INPUT RECORDS:

****************

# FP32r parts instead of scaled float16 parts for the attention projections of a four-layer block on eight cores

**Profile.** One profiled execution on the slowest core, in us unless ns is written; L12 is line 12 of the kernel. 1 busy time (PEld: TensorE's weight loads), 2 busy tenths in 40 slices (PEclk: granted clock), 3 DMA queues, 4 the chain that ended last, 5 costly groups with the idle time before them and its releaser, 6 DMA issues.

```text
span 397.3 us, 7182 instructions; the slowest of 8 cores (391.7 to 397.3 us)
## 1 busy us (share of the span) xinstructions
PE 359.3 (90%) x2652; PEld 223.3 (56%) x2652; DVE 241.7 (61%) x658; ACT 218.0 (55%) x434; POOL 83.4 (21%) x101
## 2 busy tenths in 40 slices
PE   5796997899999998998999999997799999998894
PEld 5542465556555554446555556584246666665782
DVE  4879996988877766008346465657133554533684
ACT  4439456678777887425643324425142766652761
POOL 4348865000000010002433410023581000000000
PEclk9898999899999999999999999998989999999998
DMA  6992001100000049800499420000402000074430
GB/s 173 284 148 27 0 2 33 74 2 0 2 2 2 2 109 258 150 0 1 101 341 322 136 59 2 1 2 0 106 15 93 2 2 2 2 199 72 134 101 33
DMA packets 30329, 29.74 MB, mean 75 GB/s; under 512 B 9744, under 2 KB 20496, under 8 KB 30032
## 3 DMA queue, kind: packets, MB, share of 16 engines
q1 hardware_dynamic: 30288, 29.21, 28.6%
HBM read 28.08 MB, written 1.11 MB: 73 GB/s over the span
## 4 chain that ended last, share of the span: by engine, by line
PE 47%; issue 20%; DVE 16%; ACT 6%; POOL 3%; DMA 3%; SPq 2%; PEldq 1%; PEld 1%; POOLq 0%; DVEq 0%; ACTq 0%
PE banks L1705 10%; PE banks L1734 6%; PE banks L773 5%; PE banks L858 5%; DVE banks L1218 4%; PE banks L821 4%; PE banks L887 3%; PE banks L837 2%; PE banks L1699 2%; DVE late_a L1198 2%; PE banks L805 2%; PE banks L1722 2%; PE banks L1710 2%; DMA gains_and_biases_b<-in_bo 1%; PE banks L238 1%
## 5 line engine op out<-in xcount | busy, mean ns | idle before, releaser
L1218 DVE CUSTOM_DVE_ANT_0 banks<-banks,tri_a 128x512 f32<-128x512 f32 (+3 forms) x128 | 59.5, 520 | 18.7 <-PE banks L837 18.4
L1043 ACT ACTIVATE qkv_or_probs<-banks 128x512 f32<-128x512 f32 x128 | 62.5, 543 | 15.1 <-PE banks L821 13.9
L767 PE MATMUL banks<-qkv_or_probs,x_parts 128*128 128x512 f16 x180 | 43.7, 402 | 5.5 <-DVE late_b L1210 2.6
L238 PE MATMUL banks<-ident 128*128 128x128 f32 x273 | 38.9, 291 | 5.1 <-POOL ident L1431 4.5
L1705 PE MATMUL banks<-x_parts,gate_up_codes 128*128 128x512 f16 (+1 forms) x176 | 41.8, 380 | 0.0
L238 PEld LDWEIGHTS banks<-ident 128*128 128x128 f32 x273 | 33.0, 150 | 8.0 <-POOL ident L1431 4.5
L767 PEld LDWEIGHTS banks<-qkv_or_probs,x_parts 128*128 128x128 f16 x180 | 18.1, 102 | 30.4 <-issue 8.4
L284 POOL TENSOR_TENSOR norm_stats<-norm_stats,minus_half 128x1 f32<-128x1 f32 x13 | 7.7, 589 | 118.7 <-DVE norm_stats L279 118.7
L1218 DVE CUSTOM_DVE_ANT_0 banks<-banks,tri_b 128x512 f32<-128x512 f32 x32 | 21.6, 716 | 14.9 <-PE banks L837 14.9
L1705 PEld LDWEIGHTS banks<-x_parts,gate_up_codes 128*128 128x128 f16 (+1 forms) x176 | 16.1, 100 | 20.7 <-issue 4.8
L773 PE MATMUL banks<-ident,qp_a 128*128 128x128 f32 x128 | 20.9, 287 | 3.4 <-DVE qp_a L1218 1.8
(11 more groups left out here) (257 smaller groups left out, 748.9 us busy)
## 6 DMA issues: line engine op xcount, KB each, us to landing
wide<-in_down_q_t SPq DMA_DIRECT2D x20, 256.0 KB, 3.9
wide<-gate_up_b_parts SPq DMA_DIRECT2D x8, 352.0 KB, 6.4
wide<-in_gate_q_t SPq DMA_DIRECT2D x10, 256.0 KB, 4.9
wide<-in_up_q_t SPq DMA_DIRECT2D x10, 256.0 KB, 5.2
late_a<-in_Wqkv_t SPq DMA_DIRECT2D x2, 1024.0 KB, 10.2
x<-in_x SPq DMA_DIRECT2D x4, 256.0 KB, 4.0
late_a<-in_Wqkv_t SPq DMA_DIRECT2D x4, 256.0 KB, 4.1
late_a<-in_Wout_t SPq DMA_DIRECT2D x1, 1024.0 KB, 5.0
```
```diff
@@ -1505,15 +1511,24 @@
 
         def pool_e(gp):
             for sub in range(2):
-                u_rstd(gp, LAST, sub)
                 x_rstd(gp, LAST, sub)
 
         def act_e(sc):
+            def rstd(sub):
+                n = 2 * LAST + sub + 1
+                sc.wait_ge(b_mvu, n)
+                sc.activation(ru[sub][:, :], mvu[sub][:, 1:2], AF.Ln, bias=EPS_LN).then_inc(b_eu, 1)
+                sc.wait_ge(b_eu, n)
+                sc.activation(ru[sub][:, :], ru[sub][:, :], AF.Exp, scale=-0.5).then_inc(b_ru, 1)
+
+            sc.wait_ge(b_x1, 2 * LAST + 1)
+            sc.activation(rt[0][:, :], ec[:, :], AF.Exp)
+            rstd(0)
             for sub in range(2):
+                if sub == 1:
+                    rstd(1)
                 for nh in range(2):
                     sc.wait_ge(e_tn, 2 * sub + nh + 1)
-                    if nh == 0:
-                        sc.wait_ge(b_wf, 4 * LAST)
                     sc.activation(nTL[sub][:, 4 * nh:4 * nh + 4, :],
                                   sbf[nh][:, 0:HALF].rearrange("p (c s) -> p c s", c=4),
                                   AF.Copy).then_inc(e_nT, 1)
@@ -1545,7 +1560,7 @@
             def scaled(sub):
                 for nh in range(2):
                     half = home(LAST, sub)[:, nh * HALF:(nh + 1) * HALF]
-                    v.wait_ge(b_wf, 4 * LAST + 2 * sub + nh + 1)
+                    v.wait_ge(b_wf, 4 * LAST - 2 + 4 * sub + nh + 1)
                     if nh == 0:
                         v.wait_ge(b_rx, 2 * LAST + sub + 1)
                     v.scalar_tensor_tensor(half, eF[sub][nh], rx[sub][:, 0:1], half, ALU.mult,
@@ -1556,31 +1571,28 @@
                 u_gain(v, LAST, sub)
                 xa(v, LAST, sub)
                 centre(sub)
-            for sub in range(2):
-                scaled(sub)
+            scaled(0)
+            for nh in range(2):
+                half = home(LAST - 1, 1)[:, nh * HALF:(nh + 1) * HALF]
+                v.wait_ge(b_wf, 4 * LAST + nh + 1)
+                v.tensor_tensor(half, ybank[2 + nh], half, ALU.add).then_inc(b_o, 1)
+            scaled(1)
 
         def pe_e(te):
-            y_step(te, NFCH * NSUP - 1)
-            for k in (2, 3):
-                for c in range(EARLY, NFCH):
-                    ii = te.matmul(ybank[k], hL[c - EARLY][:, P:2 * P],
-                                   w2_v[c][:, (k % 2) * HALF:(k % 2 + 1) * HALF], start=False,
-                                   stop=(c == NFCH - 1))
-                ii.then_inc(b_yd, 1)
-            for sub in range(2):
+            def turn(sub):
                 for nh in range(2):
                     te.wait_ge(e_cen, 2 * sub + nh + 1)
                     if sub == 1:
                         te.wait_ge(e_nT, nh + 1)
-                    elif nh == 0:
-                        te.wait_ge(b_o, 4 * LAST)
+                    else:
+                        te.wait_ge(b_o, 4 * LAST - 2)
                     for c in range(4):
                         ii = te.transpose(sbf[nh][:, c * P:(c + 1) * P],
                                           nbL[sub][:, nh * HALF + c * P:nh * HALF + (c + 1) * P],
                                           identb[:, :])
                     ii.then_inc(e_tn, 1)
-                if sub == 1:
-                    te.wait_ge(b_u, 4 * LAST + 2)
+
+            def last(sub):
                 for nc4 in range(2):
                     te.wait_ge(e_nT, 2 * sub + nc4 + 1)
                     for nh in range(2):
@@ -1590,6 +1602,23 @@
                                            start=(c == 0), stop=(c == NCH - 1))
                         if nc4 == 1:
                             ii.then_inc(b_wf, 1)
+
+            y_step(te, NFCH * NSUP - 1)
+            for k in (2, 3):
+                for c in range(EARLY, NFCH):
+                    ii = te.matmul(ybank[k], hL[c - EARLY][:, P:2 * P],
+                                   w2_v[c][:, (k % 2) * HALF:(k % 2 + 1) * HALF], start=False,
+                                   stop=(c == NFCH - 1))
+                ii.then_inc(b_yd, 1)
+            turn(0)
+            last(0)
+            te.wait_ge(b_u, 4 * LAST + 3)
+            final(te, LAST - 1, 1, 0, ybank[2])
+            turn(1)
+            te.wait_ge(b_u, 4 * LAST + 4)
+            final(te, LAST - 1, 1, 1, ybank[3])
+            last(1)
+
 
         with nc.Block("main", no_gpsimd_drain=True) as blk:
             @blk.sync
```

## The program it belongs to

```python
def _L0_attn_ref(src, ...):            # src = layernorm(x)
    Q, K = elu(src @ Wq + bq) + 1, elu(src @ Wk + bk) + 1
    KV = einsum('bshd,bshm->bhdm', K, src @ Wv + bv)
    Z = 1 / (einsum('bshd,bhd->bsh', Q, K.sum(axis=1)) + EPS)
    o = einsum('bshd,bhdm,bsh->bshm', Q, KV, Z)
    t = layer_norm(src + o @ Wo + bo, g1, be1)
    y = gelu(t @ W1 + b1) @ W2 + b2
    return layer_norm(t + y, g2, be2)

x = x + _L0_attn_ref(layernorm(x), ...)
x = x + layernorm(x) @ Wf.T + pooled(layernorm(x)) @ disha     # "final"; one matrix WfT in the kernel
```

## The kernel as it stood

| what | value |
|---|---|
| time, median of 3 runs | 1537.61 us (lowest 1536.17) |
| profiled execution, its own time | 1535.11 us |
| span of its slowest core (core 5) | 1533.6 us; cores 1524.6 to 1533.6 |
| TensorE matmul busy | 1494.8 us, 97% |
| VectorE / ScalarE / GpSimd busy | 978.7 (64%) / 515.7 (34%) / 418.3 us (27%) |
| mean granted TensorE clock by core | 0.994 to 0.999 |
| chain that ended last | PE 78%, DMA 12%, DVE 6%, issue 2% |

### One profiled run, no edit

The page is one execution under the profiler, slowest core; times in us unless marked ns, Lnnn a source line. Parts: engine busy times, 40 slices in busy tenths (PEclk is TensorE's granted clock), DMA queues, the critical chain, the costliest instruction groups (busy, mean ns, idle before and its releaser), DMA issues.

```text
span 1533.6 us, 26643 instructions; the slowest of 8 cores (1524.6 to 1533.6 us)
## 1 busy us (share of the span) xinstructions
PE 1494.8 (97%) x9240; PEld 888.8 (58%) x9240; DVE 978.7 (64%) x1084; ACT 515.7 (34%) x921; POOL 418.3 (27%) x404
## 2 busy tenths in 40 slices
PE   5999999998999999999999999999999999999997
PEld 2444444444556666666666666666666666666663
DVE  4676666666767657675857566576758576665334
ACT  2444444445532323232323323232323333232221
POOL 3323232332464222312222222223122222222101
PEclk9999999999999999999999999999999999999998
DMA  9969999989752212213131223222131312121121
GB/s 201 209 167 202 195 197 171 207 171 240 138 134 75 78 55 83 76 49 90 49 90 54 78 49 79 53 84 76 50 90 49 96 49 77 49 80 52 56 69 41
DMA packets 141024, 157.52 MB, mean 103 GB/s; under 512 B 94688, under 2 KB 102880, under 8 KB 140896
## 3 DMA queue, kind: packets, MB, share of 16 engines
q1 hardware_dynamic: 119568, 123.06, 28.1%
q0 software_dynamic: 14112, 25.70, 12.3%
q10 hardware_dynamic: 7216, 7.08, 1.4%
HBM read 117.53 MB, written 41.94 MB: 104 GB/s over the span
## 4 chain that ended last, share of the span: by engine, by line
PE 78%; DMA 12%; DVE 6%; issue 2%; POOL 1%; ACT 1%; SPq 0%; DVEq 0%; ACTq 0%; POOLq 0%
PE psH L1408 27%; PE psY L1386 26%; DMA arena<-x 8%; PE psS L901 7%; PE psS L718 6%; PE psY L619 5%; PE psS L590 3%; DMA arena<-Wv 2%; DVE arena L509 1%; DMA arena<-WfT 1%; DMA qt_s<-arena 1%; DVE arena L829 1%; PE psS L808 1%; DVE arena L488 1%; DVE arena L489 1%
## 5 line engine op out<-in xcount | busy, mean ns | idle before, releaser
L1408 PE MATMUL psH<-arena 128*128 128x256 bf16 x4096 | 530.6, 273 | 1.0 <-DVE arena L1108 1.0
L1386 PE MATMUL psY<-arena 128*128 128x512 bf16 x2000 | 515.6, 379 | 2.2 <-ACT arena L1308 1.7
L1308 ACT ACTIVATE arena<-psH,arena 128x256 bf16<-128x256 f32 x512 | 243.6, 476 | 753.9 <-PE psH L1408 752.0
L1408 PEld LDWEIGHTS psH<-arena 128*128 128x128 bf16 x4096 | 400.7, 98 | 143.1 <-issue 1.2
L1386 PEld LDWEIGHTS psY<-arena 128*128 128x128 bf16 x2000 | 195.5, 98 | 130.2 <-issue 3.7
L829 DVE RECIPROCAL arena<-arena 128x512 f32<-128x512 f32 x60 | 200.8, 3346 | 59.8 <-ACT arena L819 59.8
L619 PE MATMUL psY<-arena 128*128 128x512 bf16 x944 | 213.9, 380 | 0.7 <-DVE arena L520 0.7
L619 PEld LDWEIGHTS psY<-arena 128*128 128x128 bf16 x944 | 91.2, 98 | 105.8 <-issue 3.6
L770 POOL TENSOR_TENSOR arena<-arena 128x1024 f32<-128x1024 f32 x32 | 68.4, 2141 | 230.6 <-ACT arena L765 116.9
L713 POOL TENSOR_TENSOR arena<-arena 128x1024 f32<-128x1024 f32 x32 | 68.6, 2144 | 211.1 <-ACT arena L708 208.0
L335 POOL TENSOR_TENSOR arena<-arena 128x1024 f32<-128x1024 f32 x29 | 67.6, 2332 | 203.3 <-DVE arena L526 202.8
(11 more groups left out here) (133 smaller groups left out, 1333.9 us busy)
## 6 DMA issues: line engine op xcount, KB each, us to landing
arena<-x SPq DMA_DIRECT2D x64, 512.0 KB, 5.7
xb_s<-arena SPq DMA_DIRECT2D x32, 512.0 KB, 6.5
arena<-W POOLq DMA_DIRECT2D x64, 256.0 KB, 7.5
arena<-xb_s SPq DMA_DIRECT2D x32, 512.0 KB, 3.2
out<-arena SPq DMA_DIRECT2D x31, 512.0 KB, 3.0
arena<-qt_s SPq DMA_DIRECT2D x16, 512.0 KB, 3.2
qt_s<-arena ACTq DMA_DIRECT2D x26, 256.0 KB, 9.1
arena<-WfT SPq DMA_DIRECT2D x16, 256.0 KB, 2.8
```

****************

EXERCISE INSTRUCTIONS: Filter by the word "ACTIVATE": copy every line of the data that holds it.

THE COMPLETED TASK:
L1043 ACT ACTIVATE qkv_or_probs<-banks 128x512 f32<-128x512 f32 x128 | 62.5, 543 | 15.1 <-PE banks L821 13.9
L1308 ACT ACTIVATE arena<-psH,arena 128x256 bf16<-128x256 f32 x512 | 243.6, 476 | 753.9 <-PE psH L1408 752.0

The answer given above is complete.